DealLawyers.com Blog

August 23, 2010

Delaware Chancery Refuses to Apply Choice of Law Provision in Investment Bank’s Engagement Letter

From Kevin Miller of Alston & Bird: In Shandler v. DLJ Merchant Banking, a recent decision of the Delaware Court of Chancery, the Chancery Court refused to apply the choice of law provision in an investment bank’s engagement letter to a claim alleging that the investment bank had aided and abetted a breach of fiduciary duty.

Noting that the choice of Ohio law would have been outcome determinative (Ohio law does not appear to recognize claims for aiding and abetting a breach of fiduciary duty, and the application of Ohio law would have required the dismissal of that claim against KeyBanc), the Delaware Chancery Court held that:

“the mere fact that any contractual or malpractice obligations KeyBanc owed to Insilco were governed by Ohio law does not give Ohio a stronger interest in[sic] Delaware as to an aiding and abetting claim. When the claim against a third-party is that it was knowingly complicitous in a breach of fiduciary duty against a Delaware entity, Delaware’s interest is paramount. Because Delaware has the strongest interest, because our law recognizes aiding and abetting claims, and because the complaint clearly states such a claim against KeyBanc. . . , its motion to dismiss is denied.”

While not cited by the Shandler Court, § 187(2) of the Restatement (Second) of Conflict of Laws would appear to provide the appropriate basis for resolving this issue.
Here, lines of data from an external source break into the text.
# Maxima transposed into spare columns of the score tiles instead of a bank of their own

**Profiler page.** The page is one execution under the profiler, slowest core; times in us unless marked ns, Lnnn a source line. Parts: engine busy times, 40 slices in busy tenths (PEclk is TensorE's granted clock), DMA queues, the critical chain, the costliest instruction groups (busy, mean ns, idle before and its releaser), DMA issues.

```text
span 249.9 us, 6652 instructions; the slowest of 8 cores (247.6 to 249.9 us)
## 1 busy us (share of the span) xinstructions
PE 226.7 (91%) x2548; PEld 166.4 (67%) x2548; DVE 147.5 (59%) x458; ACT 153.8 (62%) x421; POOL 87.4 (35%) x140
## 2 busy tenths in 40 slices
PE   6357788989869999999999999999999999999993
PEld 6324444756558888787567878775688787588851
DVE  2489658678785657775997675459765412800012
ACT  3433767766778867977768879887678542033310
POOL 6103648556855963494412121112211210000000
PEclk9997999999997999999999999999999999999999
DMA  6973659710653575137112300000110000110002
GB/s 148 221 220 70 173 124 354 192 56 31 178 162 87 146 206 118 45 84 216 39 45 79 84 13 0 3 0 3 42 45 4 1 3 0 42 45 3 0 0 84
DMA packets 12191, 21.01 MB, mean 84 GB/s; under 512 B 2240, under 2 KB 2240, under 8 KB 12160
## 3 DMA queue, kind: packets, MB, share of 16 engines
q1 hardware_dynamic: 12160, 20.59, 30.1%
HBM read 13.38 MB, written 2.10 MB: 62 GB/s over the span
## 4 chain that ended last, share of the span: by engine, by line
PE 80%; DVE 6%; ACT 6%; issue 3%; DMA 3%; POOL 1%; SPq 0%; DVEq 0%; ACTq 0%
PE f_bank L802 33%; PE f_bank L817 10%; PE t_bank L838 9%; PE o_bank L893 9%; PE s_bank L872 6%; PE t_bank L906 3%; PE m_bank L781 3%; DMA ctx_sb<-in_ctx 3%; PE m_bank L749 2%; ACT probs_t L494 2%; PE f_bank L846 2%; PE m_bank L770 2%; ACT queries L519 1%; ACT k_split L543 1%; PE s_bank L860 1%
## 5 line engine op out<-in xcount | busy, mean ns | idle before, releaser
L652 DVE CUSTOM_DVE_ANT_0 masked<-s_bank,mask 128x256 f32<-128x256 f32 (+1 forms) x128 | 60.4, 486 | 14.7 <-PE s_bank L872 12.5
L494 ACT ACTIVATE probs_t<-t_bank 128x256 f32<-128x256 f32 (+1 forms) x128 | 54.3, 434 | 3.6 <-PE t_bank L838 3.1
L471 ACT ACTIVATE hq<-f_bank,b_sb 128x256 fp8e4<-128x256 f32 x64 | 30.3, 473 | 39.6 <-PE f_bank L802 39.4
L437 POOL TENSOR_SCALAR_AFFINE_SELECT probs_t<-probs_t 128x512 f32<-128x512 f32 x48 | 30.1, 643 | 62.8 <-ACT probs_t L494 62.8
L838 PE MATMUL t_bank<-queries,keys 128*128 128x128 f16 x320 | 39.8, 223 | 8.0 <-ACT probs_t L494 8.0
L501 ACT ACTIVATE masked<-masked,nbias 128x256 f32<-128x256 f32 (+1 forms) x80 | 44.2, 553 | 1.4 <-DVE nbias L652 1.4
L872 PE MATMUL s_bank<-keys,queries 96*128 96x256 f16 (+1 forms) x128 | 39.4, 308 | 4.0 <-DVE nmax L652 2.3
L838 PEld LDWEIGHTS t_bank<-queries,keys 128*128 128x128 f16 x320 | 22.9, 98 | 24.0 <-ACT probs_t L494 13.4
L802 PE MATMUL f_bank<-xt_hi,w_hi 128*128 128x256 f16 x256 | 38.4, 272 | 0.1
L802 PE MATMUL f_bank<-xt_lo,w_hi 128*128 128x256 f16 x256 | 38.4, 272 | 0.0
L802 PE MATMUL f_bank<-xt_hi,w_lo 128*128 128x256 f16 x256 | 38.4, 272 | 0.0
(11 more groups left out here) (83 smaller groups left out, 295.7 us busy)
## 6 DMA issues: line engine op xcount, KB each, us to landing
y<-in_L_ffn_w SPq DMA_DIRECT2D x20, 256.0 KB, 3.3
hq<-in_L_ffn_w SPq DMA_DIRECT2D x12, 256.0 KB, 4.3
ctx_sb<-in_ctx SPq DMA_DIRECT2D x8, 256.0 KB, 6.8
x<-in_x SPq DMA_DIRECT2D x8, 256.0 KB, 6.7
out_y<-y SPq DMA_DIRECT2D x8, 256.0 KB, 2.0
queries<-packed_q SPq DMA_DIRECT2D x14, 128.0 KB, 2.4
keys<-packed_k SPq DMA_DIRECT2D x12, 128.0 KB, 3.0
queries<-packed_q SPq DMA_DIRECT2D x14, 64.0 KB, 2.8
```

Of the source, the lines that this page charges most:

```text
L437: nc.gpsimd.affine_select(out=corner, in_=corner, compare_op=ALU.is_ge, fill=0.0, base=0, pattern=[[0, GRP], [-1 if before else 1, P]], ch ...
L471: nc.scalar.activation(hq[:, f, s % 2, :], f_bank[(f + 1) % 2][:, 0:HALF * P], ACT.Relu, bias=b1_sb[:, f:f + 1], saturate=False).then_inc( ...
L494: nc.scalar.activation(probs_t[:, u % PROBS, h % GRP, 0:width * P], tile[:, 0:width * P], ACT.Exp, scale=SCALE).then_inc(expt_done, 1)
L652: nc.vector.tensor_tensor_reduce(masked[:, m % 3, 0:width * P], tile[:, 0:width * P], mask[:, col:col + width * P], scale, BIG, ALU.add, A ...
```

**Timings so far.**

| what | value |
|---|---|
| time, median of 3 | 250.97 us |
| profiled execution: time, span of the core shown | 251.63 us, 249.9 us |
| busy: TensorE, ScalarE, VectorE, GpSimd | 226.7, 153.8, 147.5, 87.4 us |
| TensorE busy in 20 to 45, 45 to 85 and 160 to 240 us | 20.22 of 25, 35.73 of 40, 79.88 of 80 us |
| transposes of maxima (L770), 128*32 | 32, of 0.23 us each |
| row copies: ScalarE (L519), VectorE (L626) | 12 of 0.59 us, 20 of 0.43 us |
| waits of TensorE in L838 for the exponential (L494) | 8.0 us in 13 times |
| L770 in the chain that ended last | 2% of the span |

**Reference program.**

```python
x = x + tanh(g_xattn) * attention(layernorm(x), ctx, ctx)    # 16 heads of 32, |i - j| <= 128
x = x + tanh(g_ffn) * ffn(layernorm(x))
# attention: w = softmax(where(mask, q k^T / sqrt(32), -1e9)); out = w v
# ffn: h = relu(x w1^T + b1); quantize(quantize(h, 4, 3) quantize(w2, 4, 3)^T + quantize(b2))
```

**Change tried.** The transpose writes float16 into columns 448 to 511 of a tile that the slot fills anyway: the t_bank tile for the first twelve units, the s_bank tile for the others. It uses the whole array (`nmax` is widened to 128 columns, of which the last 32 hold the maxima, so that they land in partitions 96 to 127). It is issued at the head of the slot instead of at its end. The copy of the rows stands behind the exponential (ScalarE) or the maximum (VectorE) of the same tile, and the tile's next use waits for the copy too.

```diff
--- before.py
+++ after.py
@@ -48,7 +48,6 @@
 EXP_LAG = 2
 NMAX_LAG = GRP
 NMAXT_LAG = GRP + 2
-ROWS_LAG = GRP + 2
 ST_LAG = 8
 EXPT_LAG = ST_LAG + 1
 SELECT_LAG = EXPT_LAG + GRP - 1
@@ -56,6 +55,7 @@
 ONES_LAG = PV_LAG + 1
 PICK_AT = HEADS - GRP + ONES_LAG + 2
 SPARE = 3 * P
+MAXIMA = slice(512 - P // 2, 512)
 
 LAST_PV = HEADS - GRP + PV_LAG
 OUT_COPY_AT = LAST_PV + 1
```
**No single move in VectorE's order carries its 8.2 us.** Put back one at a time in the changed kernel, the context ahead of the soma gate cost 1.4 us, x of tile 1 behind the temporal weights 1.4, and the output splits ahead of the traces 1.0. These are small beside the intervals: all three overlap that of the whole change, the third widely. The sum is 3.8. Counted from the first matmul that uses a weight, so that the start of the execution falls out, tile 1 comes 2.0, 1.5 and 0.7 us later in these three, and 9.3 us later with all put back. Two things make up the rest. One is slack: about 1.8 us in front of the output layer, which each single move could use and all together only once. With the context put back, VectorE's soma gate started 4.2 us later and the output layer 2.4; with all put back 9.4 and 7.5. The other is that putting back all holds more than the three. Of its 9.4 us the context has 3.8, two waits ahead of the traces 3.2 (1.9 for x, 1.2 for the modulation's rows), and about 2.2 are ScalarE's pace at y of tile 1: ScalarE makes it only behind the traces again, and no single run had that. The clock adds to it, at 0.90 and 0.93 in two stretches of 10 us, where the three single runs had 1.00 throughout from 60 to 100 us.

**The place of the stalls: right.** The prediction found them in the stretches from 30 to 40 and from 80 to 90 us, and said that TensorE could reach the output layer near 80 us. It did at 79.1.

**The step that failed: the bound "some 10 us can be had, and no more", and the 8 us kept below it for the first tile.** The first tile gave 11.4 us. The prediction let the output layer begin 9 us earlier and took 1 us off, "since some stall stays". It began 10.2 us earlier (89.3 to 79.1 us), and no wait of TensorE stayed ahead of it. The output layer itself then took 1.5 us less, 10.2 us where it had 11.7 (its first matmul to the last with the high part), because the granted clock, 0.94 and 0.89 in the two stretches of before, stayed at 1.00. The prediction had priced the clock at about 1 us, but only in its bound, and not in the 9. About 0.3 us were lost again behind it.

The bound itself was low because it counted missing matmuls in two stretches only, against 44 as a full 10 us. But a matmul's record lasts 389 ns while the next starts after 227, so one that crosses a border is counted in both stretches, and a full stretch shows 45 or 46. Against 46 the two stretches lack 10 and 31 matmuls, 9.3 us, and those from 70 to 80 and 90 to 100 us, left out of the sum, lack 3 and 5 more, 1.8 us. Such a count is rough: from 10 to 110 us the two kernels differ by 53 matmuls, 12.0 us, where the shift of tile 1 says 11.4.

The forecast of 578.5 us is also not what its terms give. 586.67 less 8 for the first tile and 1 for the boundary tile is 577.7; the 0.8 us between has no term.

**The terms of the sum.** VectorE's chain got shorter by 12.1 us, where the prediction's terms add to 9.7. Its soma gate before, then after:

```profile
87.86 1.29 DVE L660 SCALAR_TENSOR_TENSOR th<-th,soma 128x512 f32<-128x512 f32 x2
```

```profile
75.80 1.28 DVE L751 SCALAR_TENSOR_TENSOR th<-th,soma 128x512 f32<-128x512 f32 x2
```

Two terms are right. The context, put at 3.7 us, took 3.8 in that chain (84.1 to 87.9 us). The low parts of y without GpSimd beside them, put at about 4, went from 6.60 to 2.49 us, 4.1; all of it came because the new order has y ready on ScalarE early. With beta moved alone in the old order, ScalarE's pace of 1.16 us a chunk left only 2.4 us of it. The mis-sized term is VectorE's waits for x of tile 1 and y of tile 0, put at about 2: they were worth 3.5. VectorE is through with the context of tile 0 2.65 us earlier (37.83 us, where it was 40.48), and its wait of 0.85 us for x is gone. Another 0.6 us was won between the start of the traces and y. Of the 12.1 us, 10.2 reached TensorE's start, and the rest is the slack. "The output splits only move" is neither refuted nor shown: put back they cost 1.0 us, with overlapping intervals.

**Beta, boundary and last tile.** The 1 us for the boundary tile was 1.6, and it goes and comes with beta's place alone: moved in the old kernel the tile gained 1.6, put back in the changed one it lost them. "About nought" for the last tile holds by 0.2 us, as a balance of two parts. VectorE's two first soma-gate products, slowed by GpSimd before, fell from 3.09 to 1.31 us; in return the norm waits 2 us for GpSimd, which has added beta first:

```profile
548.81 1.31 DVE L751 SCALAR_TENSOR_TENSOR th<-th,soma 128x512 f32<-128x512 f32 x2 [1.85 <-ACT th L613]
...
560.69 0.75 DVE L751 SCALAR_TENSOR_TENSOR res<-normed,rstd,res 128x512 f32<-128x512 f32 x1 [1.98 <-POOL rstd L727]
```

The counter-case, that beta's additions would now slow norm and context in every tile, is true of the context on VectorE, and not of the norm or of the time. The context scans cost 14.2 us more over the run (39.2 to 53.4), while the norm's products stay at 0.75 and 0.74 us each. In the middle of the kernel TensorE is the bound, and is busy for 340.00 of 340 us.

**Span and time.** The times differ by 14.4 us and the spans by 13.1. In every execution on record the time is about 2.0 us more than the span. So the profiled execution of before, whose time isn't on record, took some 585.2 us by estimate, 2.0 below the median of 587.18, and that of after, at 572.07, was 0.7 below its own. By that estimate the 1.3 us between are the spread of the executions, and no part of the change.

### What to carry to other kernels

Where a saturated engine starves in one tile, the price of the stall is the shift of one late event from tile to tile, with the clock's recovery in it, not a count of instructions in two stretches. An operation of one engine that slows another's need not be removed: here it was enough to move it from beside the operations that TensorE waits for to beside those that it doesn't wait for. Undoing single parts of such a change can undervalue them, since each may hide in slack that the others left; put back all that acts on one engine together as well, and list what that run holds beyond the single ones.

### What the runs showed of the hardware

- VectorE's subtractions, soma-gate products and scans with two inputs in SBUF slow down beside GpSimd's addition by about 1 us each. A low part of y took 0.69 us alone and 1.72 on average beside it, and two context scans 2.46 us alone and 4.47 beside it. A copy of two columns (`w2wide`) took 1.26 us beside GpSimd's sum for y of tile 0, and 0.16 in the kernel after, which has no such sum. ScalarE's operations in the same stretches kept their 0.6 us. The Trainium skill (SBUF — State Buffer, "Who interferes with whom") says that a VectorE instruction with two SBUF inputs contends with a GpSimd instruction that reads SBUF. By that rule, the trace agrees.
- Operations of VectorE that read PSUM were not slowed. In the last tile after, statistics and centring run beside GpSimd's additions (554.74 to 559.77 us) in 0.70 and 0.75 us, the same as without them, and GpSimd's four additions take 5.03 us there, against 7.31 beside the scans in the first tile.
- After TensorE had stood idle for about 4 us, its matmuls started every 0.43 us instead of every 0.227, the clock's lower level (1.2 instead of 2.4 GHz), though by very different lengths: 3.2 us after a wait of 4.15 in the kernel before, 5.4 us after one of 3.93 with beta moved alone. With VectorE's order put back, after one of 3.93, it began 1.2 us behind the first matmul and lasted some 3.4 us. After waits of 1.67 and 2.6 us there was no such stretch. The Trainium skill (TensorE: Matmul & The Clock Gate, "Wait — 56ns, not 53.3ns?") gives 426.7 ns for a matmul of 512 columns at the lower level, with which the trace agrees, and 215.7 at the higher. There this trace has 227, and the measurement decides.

In pertinent part, § 187(2) of the Restatement provides that:

“The law of the state chosen by the parties to govern their contractual rights and duties will be applied, even if the particular issue is one which the parties could not have resolved by an explicit provision in their agreement directed to that issue, unless . . . (b) application of the law of the chosen state would be contrary to a fundamental policy of a state which has a materially greater interest than the chosen state in the determination of the particular issue and which, under the rule of § 188, would be the state of the applicable law in the absence of an effective choice of law by the parties.”

However, where Courts, applying § 187(2) of the Restatement, have determined that the application of the law of the chosen state would be contrary to fundamental policy of a state with materially greater interest, they have typically relied on an express statutory provision of the state whose laws would otherwise be applicable that application of the law of the chosen state would violate a fundamental policy (e.g., finding that an indemnification provision in a construction contract providing indemnification for a party’s own negligence was contrary to a fundamental policy of the state with a materially greater interest where a statute of the state with a materially greater interest specifically prohibited such indemnification in construction contracts). Absent a statute declaring a contractual provision against public policy and/or null and unenforceable, it is not clear that a Court, applying § 187(2) of the Restatement, would find such provision sufficiently repugnant to a fundamental state policy.

In Shandler, it is not clear that, applying § 187(2) of the Restatement, the application of Ohio law would be contrary to a fundamental policy of the State of Delaware:

– while Section 102(b)(7) of the DGCL does not permit a Delaware corporation’s charter to exculpate its directors for breaches of their duty of loyalty or for acts or omissions not in good faith or which involve intentional misconduct, no Delaware statute prohibits a Delaware corporation from exculpating its financial advisors or other independent contractors for aiding and abetting such breaches;

– Section 145 of the DGCL only limits the power of a Delaware corporation to indemnify directors, officers, employees and agents of the corporation, not its financial advisors or other third party consultants;

– Many merger agreements contain provisions pursuant to which the buyer agrees to indemnify a Delaware target’s board of directors for a variety of claims, including claims with respect to which the Delaware Target could not provide exculpation (e.g., “The proxy specifically states that Caremark’s directors will be indemnified not only “to the same extent such individuals are indemnified pursuant to Caremark’s certificate of incorporation and bylaws” but also “to the fullest extent permitted by law . . . .” This conjunctive language suggests an intent to grant indemnity in excess of that already offered by Caremark.”;

– Delaware law permits sophisticated parties such as parties to an LLC Agreement to agree to extremely broad exculpatory provisions which can cover breaches of the duty of loyalty by fiduciaries; and

– in Shandler, the plaintiff Trustee stood in the shoes of one of the sophisticated parties that entered into the contract containing the Ohio choice of law provision.

Refusing to enforce such a choice of law provision, permits a sophisticated party to effectively sandbag its counterparty by depriving the counterparty of the benefits of a contract otherwise governed by the laws of its home state for which it bargained even where the contractual provisions at issue are not void or voidable under the laws of a state the sophisticated party later argues has a materially greater interest.